Dataset items:
::::

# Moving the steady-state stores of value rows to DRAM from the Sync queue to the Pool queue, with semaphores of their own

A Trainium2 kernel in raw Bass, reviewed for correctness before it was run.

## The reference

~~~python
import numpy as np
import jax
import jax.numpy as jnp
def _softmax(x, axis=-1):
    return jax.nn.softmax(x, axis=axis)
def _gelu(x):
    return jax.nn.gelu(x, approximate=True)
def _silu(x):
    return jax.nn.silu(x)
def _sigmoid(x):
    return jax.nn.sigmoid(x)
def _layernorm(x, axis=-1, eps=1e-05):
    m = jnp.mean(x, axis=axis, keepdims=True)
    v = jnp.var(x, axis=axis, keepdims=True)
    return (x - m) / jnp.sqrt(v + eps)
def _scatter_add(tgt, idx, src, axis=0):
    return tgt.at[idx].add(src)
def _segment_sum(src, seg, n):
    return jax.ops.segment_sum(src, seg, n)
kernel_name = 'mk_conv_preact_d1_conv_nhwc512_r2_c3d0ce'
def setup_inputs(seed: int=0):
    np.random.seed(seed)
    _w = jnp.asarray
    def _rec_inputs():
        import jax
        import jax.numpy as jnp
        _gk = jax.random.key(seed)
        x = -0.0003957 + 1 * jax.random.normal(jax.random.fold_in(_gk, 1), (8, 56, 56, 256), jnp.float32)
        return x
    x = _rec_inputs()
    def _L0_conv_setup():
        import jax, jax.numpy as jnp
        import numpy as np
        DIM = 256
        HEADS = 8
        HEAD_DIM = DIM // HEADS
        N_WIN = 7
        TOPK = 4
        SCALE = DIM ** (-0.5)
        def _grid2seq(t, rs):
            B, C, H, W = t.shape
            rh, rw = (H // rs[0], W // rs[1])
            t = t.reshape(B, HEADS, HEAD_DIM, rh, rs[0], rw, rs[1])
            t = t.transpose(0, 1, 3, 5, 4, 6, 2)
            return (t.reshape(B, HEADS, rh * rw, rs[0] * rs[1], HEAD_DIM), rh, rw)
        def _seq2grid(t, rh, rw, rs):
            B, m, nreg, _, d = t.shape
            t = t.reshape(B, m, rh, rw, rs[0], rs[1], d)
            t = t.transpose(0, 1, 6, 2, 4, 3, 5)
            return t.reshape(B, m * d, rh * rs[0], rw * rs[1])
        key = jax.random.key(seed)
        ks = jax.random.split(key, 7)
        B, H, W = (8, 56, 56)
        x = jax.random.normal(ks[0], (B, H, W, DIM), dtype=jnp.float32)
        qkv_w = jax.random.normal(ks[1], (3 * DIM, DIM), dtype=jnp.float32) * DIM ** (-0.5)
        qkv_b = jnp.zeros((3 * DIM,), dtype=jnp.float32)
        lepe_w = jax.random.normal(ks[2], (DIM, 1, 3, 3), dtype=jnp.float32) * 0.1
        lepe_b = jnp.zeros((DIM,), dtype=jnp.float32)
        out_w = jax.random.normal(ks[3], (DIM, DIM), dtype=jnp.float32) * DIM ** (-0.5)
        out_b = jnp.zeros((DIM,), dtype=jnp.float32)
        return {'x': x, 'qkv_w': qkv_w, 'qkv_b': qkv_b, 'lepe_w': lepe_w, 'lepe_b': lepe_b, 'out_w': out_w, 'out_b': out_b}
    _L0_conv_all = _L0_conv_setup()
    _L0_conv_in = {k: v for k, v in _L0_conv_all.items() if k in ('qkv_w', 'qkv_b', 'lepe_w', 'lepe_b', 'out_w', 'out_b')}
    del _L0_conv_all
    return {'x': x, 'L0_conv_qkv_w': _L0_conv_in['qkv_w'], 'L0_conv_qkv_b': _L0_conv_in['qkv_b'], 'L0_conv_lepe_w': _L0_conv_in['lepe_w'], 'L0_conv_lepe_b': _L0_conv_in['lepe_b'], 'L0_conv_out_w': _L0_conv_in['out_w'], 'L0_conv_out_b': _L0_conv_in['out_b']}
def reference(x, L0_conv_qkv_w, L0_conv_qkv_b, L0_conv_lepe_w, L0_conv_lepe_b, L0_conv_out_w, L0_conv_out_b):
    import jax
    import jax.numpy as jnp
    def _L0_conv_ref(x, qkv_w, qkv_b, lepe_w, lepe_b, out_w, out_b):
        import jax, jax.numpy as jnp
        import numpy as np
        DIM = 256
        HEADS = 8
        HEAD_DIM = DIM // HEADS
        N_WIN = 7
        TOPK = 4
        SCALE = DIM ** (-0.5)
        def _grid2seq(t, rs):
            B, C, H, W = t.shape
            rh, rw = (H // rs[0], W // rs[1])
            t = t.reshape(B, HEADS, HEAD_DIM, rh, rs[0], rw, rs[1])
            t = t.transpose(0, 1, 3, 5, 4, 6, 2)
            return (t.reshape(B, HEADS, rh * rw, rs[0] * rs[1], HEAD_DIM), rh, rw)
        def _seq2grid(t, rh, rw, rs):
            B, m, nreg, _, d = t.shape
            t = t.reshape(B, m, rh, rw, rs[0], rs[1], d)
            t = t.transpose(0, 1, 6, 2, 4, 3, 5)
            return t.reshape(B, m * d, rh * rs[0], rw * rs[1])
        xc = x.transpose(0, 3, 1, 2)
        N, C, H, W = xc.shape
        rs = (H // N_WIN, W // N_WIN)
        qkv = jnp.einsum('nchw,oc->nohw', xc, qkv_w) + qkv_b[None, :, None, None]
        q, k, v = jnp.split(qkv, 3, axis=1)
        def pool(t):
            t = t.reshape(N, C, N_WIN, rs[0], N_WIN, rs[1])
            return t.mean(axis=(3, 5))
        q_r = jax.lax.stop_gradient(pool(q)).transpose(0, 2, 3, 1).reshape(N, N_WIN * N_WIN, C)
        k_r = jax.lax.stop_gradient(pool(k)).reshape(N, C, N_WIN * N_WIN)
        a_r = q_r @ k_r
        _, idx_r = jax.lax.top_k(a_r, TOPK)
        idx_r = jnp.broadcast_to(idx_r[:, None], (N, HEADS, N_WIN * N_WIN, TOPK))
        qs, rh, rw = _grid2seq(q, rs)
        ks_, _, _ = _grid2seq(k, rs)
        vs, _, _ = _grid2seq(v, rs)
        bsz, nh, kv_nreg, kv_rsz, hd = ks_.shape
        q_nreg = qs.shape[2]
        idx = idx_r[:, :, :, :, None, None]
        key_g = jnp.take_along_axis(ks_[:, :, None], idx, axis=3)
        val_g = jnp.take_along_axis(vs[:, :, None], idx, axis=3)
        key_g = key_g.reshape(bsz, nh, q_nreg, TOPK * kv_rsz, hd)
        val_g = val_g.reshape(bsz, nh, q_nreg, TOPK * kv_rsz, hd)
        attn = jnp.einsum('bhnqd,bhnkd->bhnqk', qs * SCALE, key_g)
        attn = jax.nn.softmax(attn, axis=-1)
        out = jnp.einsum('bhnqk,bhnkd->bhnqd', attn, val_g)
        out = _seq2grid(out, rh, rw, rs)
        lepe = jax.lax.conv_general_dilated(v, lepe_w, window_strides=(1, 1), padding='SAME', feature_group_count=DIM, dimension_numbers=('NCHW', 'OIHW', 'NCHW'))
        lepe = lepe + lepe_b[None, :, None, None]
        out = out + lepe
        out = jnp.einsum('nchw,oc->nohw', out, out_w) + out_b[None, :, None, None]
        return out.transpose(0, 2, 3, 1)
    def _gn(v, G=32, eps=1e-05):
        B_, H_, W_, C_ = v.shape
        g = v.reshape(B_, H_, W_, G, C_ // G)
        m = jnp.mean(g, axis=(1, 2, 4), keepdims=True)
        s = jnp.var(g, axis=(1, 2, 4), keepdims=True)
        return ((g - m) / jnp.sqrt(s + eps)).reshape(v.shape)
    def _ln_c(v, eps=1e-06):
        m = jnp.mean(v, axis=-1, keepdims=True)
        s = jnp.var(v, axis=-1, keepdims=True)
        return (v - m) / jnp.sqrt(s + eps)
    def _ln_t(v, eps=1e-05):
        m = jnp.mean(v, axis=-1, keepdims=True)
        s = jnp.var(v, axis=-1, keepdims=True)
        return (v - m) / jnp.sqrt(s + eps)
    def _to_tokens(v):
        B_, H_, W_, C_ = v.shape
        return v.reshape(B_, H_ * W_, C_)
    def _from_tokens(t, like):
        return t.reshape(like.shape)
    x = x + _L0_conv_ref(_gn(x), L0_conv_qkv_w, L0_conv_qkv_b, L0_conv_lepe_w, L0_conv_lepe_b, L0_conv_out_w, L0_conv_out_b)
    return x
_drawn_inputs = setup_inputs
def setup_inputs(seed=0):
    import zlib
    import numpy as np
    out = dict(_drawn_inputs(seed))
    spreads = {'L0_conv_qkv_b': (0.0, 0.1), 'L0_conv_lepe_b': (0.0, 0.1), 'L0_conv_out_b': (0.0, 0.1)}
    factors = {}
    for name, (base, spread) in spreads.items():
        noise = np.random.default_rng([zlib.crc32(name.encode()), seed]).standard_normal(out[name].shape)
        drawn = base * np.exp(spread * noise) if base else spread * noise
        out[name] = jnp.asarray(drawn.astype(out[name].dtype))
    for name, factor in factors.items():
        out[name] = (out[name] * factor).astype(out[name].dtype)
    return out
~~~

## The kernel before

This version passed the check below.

::::

Print, without alteration, only the lines above between the one holding "out = dict(_drawn_inputs(seed))" and the one holding "drawn = base", inclusive.

Answer space:
    out = dict(_drawn_inputs(seed))
    spreads = {'L0_conv_qkv_b': (0.0, 0.1), 'L0_conv_lepe_b': (0.0, 0.1), 'L0_conv_out_b': (0.0, 0.1)}
    factors = {}
    for name, (base, spread) in spreads.items():
        noise = np.random.default_rng([zlib.crc32(name.encode()), seed]).standard_normal(out[name].shape)
        drawn = base * np.exp(spread * noise) if base else spread * noise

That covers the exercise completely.